Can't login to a specific ASP.NET website using python requests

So I've been trying for the last 6 hours to make this work, but I couldn't and endless searches didn't help, So I guess I'm either doing something very fundamental wrong, or it's just a trivial bug which happens to match my logic so I need extra eyes to help me fix it.
The website url is this.
I wrote a piece of messy python code to just login and read the next page, but All I get is a nasty 500 error saying something on the server went wrong processing my request.
Here is the request made by a browser which works just fine, no problem.
HTTP Response code to this request is 302 (Redirect)
POST /appstatus/index.aspx HTTP/1.1
Host: www.wes.org
Connection: close
Content-Length: 303
Cache-Control: max-age=0
Origin: https://www.wes.org
Upgrade-Insecure-Requests: 1
User-Agent: Mozilla/5.0 (Windows NT 10.0; WOW64) AppleWebKit/537.36 (KHTML, like Gecko) Chrome/52.0.2743.116 Safari/537.36
Content-Type: application/x-www-form-urlencoded
Accept: text/html,application/xhtml+xml,application/xml;q=0.9,image/webp,*/*;q=0.8
Referer: https://www.wes.org/appstatus/index.aspx
Accept-Encoding: gzip, deflate, br
Accept-Language: en-US,en;q=0.8,fa;q=0.6
Cookie: ASP.NET_SessionId=bu2gemmlh3hvp4f5lqqngrbp; _ga=GA1.2.1842963052.1473348318; _gat=1
__VIEWSTATE=%2FwEPDwUKLTg3MTMwMDc1NA9kFgICAQ9kFgICAQ8PFgIeBFRleHRkZGRk9rP20Uj9SdsjOKNUBlbw55Q01zI%3D&__VIEWSTATEGENERATOR=189D346C&__EVENTVALIDATION=%2FwEWBQK6lf6LBAKf%2B9bUAgK9%2B7qcDgK8w4S2BALowqJjoU1f0Cg%2FEAGU6r2IjpIPG8BO%2BiE%3D&txtUID=Email%40Removed.com&txtPWD=PASSWORDREMOVED&Submit=Log+In&Hidden1=
and this one is the request made by my script.

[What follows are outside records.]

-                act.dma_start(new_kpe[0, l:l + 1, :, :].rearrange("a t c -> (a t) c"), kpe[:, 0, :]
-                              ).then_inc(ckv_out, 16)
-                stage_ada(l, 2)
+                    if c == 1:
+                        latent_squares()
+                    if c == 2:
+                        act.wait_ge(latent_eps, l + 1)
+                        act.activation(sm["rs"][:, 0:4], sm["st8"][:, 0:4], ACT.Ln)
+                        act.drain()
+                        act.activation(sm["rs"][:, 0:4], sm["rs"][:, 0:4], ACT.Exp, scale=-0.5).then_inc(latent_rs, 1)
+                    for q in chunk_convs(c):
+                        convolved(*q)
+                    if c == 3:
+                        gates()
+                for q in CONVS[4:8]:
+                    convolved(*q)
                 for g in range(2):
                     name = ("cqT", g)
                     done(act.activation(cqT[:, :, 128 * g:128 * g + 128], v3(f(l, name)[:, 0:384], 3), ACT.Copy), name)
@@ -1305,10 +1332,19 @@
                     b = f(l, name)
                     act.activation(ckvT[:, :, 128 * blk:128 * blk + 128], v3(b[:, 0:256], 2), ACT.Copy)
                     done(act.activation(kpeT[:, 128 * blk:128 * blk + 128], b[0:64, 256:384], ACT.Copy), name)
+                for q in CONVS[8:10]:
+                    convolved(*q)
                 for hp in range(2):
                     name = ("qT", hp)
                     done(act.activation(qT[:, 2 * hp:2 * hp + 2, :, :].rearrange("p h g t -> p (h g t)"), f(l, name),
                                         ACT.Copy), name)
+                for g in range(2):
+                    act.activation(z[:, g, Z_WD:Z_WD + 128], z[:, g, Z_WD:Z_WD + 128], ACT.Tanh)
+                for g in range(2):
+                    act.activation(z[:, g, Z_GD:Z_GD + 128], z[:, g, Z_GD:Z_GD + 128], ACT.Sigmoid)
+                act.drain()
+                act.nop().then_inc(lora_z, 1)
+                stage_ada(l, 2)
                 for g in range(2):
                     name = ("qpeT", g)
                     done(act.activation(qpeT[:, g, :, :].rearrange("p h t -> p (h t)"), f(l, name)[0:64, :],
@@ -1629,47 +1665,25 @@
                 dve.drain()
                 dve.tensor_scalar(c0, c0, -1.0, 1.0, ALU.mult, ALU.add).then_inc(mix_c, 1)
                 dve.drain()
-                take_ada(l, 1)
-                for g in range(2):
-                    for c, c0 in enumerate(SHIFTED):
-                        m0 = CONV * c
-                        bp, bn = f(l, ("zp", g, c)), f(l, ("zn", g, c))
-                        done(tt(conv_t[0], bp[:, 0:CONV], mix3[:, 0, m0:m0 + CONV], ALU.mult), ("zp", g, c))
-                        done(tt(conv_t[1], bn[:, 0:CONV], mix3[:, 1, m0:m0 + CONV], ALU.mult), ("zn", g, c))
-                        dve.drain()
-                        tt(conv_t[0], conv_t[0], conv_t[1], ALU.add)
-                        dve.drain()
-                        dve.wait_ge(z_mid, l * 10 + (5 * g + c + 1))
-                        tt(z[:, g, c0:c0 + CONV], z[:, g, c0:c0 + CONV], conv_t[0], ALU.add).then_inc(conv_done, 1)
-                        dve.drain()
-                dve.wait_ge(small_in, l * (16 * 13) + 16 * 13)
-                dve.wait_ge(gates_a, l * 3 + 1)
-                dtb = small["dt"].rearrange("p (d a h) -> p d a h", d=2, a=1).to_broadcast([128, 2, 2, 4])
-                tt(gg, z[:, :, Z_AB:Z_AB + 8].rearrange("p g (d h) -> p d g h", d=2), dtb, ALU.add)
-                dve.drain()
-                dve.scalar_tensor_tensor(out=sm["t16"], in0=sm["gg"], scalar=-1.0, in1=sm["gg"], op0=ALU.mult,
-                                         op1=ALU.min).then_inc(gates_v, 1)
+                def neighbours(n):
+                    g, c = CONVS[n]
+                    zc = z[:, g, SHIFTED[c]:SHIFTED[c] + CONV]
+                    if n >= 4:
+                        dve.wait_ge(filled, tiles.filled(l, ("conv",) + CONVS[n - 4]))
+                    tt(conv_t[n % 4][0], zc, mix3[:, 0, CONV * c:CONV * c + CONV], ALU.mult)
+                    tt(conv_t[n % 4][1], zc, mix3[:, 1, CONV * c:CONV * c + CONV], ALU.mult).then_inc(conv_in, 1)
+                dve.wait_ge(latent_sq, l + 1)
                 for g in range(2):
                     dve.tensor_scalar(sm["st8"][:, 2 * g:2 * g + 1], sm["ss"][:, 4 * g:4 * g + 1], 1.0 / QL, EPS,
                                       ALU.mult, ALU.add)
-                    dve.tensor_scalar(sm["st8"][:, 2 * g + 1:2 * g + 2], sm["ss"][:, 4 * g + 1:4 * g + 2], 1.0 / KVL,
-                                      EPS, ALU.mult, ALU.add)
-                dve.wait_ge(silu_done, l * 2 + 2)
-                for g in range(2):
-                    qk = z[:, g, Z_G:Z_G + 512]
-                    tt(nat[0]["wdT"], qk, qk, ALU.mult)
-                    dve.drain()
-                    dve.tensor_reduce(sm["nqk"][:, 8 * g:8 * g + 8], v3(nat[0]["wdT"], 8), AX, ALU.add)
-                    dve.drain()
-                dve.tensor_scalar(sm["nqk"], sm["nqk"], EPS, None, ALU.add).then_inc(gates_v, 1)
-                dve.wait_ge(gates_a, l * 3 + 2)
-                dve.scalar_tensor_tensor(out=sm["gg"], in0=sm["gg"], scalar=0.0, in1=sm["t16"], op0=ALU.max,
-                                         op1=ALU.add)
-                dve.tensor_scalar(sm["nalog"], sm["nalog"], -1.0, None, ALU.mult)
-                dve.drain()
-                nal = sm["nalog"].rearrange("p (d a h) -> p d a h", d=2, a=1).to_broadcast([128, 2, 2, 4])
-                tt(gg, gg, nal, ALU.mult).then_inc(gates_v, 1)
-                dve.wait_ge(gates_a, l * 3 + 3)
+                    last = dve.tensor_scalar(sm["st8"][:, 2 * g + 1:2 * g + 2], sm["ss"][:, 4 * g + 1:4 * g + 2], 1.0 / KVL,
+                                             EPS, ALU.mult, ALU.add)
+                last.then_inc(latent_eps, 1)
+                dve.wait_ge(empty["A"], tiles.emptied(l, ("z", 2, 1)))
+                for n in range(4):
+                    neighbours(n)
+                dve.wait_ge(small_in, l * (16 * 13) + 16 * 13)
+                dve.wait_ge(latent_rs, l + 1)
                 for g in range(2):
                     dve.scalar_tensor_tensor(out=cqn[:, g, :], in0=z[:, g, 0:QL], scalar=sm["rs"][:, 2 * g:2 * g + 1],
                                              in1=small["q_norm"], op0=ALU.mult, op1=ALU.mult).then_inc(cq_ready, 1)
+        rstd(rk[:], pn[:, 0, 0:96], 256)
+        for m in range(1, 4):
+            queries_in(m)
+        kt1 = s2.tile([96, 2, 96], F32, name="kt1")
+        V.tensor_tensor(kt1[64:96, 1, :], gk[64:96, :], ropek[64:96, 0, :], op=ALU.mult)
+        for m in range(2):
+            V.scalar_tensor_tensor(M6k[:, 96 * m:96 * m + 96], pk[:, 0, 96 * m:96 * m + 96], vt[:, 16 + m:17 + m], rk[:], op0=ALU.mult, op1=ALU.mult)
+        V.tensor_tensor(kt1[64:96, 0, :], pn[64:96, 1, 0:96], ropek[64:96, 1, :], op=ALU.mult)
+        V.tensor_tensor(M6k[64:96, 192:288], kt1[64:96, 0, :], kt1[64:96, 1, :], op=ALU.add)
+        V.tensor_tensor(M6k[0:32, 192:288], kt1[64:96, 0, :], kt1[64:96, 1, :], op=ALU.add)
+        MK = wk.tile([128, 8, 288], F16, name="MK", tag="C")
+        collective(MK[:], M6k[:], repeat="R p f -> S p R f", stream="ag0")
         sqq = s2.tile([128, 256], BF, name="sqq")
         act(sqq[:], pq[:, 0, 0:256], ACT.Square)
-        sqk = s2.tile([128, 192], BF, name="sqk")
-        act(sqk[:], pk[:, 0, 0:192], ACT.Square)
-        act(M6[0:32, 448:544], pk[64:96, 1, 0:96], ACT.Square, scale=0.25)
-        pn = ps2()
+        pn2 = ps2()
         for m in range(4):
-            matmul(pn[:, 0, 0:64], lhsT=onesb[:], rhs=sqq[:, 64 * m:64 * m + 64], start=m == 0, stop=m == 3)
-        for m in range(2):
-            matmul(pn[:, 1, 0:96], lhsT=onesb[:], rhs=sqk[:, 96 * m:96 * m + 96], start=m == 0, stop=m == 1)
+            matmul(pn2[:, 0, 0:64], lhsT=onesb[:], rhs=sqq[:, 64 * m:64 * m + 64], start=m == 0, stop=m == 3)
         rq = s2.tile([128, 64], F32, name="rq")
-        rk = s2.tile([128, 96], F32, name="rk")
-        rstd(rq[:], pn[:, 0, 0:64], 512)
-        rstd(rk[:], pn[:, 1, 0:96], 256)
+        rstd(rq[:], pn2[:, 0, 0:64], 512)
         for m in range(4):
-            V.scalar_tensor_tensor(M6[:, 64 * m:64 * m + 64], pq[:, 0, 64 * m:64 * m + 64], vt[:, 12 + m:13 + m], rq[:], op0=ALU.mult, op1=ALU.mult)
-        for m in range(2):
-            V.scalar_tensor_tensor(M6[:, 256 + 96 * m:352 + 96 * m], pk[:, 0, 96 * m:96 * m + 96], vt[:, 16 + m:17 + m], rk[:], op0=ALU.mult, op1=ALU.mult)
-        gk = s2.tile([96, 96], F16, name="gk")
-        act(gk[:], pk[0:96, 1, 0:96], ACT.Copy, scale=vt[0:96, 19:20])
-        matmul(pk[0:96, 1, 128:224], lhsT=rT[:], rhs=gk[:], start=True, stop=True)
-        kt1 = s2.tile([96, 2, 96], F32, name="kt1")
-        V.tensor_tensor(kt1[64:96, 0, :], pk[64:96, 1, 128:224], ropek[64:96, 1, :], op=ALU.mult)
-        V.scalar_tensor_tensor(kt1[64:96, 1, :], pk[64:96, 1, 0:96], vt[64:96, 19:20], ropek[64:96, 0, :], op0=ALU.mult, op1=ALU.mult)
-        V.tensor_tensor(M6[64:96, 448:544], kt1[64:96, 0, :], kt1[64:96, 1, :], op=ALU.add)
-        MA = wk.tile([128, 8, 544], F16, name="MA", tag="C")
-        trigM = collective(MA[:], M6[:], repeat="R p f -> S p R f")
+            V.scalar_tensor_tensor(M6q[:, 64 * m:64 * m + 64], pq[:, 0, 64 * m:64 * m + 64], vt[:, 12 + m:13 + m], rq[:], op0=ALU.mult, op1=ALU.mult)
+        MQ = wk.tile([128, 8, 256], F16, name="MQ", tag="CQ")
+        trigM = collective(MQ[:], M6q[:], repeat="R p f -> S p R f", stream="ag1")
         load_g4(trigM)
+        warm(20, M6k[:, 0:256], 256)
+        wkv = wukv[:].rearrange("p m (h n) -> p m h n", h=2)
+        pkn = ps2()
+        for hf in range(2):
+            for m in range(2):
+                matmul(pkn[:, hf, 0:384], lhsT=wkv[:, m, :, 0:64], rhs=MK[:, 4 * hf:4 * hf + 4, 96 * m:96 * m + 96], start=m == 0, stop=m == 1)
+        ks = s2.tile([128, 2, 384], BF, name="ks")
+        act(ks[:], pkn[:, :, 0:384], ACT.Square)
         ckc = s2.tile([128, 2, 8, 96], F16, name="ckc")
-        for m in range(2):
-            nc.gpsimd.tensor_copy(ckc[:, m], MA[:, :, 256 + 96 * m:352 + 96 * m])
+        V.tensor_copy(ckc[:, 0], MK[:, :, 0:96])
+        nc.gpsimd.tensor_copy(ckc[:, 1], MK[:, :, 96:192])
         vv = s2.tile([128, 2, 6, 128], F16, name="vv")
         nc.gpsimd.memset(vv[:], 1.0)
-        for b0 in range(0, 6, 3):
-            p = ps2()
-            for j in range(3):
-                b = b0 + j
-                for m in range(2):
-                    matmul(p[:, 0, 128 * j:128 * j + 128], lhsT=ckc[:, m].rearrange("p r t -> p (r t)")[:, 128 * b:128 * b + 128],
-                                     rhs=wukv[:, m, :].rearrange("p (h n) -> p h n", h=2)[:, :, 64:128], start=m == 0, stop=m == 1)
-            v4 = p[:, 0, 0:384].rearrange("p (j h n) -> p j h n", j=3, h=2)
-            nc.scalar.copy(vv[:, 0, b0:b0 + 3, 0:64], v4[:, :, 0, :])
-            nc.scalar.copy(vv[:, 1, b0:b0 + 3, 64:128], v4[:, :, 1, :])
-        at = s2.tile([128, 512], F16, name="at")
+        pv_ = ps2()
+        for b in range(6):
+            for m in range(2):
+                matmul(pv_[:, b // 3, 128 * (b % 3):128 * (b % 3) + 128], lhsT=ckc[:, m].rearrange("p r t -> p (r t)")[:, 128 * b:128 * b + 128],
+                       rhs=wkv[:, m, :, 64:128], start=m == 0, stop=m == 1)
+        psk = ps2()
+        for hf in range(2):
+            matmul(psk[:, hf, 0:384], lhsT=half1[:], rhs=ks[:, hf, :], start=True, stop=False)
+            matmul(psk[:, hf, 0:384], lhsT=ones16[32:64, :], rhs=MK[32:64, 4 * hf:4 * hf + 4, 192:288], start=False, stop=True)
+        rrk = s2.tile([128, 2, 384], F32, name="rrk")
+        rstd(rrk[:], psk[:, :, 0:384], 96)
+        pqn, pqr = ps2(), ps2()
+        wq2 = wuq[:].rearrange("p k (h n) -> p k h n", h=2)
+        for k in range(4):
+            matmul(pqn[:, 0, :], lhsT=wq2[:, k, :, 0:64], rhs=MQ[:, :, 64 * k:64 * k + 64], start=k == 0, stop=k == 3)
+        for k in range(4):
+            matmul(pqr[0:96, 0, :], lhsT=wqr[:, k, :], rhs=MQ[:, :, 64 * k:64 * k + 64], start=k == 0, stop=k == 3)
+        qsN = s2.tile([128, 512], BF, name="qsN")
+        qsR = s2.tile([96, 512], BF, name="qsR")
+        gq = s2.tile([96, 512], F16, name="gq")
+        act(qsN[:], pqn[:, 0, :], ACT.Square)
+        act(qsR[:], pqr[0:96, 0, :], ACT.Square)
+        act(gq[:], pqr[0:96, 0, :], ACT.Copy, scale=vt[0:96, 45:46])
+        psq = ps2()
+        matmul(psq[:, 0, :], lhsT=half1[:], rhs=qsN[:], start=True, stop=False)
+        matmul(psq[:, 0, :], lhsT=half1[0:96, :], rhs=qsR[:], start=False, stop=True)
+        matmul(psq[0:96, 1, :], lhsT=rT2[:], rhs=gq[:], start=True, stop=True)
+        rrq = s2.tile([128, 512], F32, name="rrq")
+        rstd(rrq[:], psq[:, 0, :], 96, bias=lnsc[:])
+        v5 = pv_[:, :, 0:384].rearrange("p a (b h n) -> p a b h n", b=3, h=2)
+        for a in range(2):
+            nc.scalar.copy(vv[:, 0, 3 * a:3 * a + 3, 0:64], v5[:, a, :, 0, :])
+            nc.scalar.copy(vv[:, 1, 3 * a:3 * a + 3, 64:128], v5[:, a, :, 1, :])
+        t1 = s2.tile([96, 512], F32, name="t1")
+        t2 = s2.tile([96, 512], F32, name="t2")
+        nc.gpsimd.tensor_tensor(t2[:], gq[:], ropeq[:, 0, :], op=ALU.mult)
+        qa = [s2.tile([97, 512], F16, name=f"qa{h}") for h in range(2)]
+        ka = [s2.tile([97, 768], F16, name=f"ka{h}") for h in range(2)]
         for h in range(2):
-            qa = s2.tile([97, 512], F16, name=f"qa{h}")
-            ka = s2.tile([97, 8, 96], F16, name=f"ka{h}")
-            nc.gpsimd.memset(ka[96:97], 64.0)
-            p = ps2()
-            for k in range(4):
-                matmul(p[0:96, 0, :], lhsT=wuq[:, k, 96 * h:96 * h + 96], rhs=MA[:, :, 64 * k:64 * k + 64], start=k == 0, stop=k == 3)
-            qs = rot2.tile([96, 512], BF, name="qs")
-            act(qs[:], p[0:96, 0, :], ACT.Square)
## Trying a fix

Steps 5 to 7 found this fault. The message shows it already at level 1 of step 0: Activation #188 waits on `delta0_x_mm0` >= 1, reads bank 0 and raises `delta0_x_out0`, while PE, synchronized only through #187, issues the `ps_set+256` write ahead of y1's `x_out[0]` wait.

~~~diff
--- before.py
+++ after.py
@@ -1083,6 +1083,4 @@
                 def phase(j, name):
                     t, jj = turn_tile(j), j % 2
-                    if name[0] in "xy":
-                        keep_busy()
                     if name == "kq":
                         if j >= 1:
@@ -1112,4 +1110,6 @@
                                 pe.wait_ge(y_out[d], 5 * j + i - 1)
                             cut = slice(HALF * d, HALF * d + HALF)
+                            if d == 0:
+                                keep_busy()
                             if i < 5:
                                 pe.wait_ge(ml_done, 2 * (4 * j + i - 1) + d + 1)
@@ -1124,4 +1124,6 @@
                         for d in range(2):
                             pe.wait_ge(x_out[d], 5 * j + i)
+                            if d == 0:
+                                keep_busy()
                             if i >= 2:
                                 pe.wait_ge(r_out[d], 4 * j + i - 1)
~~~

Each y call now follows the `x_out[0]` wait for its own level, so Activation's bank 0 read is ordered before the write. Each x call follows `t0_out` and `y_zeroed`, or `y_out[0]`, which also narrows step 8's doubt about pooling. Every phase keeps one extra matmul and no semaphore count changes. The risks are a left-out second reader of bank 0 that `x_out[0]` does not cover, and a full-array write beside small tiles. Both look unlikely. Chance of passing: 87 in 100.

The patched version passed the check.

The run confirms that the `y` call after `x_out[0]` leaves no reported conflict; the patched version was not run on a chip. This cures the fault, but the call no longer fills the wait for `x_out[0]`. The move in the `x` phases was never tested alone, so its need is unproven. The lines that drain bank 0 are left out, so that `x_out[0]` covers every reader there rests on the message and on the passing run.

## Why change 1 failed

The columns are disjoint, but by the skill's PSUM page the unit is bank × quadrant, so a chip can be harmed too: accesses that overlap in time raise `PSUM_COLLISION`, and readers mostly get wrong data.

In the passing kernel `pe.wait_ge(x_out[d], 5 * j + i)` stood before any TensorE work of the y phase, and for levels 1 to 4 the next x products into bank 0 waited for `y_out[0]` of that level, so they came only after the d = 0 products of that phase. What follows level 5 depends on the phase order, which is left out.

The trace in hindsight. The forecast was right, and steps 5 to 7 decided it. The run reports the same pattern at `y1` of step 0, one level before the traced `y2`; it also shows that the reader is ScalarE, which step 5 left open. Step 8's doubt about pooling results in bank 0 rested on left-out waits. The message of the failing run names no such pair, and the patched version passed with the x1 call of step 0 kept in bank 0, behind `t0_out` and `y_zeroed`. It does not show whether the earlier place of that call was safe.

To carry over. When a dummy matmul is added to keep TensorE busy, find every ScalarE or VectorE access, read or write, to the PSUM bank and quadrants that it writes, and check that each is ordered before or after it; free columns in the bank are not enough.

POST /appstatus/index.aspx HTTP/1.1
Host: www.wes.org
Connection: close
Accept-Encoding: gzip, deflate, br
User-Agent: Mozilla/5.0 (Windows NT 10.0; WOW64) AppleWebKit/537.36 (KHTML, like Gecko) Chrome/52.0.2743.116 Safari/537.36
Accept: text/html,application/xhtml+xml,application/xml;q=0.9,image/webp,*/*;q=0.8
Upgrade-Insecure-Requests: 1
Content-Type: application/x-www-form-urlencoded
Origin: https://www.wes.org
Accept-Language: en-US,en;q=0.8,fa;q=0.6
Cache-Control: max-age=0
Referer: https://www.wes.org/appstatus/indexca.aspx
Cookie: ASP.NET_SessionId=nxotmb55jjwf5x4511rwiy45
Content-Length: 303
txtPWD=PASSWORDREMOVED&Submit=Log+In&__EVENTVALIDATION=%2FwEWBQK6lf6LBAKf%2B9bUAgK9%2B7qcDgK8w4S2BALowqJjoU1f0Cg%2FEAGU6r2IjpIPG8BO%2BiE%3D&txtUID=Email%40Removed.com&__VIEWSTATE=%2FwEPDwUKLTg3MTMwMDc1NA9kFgICAQ9kFgICAQ8PFgIeBFRleHRkZGRk9rP20Uj9SdsjOKNUBlbw55Q01zI%3D&Hidden1=&__VIEWSTATEGENERATOR=189D346C
And this is the script making the request, I'm sorry if it's so messy, just need something quick.
import requests
import bs4
import urllib.parse
def main():
session = requests.Session()
headers = {"Origin": "https://www.wes.org",
"Accept": "text/html,application/xhtml+xml,application/xml;q=0.9,image/webp,*/*;q=0.8",
"Cache-Control": "max-age=0", "Upgrade-Insecure-Requests": "1", "Connection": "close",
"User-Agent": "Mozilla/5.0 (Windows NT 10.0; WOW64) AppleWebKit/537.36 (KHTML, like Gecko) Chrome/52.0.2743.116 Safari/537.36",
"Referer": "https://www.wes.org/appstatus/indexca.aspx", "Accept-Encoding": "gzip, deflate, br",
"Accept-Language": "en-US,en;q=0.8,fa;q=0.6", "Content-Type": "application/x-www-form-urlencoded"}
r = session.get('https://www.wes.org/appstatus/index.aspx',headers=headers)
cookies = r.cookies
soup = bs4.BeautifulSoup(r.content, "html5lib")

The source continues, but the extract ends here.